■ TASK ■
Could you please find each line in the records that contains the word "tile" and copy it?

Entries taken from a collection
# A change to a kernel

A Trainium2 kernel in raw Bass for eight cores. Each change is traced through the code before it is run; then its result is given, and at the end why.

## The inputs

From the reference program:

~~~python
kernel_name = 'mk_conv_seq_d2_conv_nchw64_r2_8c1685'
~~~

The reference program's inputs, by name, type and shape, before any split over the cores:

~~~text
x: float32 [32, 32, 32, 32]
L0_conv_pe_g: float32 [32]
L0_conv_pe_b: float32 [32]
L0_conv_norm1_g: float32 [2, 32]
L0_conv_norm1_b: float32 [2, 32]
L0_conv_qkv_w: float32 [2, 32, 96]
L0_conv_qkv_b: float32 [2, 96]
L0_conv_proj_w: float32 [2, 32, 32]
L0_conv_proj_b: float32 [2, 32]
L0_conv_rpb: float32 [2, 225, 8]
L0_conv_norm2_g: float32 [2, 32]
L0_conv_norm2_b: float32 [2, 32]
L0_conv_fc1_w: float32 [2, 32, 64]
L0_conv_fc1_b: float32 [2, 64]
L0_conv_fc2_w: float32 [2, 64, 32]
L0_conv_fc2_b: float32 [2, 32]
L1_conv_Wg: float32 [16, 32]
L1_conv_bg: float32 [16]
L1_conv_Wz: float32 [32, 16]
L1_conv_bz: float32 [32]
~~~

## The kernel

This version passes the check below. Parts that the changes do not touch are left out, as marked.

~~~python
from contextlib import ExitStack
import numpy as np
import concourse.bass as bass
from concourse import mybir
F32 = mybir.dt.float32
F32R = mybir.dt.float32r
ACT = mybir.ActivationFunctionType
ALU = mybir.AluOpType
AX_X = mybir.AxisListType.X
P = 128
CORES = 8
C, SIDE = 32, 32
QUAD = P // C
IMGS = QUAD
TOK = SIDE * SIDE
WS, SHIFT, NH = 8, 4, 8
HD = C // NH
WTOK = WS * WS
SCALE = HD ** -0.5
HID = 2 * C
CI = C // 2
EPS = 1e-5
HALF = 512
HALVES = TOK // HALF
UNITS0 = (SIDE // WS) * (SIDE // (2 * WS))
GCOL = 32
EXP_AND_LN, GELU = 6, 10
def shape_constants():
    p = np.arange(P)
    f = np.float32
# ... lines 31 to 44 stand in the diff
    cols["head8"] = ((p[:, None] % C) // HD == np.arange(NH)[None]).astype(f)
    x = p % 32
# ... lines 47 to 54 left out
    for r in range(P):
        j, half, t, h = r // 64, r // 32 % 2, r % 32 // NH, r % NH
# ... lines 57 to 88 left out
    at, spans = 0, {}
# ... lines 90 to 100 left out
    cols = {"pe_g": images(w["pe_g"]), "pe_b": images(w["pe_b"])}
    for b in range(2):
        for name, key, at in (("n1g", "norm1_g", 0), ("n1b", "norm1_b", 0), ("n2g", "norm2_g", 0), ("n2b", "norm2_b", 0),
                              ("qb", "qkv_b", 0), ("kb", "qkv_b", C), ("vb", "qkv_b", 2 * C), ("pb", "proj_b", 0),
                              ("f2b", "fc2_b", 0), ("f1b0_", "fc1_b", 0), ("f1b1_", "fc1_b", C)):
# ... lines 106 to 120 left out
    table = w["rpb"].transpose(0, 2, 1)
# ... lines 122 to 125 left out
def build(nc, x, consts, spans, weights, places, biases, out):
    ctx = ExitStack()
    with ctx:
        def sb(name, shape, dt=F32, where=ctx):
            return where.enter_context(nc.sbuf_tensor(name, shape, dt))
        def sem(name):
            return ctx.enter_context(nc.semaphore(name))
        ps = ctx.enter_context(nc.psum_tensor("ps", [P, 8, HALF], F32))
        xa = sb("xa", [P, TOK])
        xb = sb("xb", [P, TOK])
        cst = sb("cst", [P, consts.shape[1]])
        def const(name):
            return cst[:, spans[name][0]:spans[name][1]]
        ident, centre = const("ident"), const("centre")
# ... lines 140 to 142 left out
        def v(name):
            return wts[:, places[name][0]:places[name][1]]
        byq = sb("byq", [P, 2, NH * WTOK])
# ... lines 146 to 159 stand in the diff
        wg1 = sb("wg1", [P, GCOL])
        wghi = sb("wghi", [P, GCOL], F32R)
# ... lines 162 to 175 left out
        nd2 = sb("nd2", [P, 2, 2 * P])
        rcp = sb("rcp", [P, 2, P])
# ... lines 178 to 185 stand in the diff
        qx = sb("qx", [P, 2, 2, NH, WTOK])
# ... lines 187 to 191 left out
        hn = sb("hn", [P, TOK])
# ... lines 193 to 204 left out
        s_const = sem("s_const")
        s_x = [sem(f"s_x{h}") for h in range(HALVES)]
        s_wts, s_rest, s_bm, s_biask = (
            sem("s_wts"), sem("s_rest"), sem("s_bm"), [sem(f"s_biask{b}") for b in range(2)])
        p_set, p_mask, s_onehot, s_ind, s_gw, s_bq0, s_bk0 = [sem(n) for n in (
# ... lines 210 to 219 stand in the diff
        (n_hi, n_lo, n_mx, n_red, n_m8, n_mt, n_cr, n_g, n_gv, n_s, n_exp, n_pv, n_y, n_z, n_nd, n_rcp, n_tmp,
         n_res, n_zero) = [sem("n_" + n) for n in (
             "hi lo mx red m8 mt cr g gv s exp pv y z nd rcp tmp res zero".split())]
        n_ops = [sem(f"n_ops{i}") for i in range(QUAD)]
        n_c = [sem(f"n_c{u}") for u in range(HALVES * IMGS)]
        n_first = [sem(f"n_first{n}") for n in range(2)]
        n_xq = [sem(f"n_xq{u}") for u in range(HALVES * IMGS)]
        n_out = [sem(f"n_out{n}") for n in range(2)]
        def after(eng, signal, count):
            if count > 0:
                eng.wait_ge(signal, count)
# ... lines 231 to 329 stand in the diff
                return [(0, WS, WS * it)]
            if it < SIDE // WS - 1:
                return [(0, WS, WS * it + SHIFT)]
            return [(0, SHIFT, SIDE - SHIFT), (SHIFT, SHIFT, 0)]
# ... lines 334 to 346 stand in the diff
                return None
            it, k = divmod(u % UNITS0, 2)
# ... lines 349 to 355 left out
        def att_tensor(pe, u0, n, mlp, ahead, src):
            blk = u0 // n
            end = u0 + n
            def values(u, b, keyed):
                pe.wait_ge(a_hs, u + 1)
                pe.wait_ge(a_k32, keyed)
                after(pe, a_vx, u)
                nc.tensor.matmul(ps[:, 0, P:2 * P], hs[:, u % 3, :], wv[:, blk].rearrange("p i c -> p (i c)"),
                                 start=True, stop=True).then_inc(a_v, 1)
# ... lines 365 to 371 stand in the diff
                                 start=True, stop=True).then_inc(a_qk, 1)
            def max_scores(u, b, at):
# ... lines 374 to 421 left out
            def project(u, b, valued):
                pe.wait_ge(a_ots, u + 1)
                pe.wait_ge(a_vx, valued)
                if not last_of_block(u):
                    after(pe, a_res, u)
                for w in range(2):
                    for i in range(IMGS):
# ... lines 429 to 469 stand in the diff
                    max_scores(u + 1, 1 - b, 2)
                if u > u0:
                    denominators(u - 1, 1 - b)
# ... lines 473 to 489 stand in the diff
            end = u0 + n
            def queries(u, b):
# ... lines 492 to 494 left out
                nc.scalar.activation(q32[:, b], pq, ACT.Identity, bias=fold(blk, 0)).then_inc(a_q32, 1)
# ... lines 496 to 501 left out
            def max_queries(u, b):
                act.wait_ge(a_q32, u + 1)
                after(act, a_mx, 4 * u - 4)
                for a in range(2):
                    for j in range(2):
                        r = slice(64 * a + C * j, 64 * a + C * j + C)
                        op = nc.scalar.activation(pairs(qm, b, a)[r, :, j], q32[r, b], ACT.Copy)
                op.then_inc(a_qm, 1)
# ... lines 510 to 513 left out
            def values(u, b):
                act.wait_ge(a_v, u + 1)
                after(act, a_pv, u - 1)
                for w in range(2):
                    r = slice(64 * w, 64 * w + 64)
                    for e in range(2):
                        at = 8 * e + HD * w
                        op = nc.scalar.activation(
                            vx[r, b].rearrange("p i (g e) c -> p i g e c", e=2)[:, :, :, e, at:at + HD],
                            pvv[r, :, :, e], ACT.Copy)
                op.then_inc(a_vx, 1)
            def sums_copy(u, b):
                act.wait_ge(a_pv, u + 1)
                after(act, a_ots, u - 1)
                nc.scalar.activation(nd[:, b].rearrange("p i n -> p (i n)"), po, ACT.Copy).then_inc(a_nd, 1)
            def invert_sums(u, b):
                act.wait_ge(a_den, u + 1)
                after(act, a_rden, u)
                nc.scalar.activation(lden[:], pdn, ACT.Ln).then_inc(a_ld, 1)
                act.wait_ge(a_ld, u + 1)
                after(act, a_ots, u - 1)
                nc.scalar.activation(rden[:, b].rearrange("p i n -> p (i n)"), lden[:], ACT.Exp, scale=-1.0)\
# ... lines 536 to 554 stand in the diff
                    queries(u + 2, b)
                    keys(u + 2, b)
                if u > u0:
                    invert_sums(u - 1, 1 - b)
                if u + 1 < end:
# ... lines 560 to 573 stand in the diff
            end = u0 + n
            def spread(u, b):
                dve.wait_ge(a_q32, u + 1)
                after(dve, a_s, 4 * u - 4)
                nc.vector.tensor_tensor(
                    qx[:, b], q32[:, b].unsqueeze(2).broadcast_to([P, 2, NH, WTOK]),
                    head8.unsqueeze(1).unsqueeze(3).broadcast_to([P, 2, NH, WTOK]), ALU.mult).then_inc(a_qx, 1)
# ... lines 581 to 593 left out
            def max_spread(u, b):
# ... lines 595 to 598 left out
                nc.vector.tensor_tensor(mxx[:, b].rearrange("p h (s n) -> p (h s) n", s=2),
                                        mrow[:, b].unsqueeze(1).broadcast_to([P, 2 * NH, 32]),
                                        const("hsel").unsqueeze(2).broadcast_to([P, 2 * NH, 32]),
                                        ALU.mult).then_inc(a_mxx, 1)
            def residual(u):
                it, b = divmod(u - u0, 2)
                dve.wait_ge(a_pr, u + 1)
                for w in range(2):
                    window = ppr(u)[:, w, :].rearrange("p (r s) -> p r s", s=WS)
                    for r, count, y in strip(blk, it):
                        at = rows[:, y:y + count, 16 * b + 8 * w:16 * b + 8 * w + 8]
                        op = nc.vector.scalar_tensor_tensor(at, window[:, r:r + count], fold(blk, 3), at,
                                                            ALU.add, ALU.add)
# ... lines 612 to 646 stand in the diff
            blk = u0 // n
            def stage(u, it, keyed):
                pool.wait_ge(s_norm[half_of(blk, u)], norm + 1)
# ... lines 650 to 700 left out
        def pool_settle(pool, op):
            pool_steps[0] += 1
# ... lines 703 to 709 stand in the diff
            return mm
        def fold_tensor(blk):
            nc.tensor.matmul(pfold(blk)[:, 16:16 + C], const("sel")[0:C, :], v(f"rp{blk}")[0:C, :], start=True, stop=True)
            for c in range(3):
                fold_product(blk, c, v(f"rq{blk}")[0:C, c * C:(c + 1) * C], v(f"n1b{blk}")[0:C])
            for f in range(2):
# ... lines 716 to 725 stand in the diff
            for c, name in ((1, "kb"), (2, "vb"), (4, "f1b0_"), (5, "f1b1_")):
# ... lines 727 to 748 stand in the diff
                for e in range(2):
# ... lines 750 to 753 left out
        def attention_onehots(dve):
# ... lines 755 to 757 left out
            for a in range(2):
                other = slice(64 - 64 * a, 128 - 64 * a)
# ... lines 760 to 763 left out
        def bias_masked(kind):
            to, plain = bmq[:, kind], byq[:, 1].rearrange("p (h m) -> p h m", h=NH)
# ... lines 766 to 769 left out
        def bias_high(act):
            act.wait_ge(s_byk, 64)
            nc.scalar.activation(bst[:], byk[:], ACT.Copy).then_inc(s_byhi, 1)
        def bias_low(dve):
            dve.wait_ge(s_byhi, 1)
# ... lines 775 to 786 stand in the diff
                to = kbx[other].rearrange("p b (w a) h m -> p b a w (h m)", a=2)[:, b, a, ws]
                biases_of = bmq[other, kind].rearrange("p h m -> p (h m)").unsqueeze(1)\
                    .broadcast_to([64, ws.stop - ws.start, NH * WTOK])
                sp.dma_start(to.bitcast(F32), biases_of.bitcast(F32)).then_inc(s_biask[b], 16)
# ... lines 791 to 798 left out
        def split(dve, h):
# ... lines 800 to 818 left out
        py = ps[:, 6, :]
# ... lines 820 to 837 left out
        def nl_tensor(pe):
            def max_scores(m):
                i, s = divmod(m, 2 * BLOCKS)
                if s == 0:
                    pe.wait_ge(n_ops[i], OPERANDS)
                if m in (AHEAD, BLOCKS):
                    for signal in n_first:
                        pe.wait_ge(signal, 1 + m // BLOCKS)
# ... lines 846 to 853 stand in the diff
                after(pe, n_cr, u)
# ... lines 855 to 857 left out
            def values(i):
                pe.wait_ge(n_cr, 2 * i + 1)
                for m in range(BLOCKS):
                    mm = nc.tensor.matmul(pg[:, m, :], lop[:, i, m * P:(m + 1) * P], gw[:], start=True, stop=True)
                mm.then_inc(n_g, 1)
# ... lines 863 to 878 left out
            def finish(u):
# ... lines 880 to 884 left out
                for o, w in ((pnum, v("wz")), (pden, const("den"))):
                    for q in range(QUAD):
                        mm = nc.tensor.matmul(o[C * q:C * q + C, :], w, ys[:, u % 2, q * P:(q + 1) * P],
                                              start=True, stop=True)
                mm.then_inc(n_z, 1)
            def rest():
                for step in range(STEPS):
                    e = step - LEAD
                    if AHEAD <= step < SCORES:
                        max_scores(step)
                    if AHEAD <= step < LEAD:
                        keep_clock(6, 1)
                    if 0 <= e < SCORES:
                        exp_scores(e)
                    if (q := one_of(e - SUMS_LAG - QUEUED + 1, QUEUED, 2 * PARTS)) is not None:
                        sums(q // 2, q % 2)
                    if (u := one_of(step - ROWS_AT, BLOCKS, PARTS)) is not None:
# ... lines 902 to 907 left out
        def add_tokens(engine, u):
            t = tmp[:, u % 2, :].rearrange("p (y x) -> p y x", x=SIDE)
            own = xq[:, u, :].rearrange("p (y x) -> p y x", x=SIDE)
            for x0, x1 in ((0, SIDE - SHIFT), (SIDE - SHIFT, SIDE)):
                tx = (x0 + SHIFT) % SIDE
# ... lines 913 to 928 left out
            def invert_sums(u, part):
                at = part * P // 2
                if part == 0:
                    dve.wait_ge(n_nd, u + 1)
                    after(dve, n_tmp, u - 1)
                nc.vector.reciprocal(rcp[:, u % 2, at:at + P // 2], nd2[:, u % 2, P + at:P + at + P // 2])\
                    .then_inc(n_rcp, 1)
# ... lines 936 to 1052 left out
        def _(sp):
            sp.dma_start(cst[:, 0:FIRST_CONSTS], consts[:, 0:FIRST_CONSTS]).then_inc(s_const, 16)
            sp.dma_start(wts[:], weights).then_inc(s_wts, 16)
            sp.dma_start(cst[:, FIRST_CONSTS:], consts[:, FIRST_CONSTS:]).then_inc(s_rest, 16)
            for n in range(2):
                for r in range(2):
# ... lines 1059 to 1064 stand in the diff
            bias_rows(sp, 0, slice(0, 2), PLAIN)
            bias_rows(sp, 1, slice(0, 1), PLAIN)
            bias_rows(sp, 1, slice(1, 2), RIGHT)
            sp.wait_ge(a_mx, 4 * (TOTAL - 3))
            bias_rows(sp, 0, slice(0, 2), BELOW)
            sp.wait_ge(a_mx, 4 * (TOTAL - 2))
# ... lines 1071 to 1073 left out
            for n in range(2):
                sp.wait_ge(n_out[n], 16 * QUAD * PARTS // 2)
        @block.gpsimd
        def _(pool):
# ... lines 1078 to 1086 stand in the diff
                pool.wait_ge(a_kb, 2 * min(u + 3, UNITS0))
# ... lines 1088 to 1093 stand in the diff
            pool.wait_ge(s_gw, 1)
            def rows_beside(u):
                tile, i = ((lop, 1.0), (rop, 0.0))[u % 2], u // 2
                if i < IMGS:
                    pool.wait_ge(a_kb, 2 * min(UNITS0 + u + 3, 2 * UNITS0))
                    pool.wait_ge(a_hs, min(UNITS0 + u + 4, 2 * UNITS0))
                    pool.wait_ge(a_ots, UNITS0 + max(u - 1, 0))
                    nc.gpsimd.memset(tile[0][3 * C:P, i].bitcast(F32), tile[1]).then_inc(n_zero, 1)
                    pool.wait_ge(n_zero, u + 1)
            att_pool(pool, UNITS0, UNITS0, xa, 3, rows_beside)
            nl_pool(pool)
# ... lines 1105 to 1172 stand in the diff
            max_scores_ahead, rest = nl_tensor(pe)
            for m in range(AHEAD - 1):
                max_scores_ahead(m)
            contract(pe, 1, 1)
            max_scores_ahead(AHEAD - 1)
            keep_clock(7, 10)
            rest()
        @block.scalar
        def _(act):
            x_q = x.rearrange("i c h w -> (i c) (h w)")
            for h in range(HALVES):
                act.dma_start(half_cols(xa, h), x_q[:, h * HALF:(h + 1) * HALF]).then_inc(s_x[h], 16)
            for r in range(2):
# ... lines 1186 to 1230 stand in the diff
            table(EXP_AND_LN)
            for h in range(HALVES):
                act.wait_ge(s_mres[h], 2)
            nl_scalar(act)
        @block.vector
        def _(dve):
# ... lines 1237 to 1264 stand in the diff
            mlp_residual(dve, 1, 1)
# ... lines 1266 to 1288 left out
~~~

■ THE COMPLETED TASK ■
                tile, i = ((lop, 1.0), (rop, 0.0))[u % 2], u // 2
                    nc.gpsimd.memset(tile[0][3 * C:P, i].bitcast(F32), tile[1]).then_inc(n_zero, 1)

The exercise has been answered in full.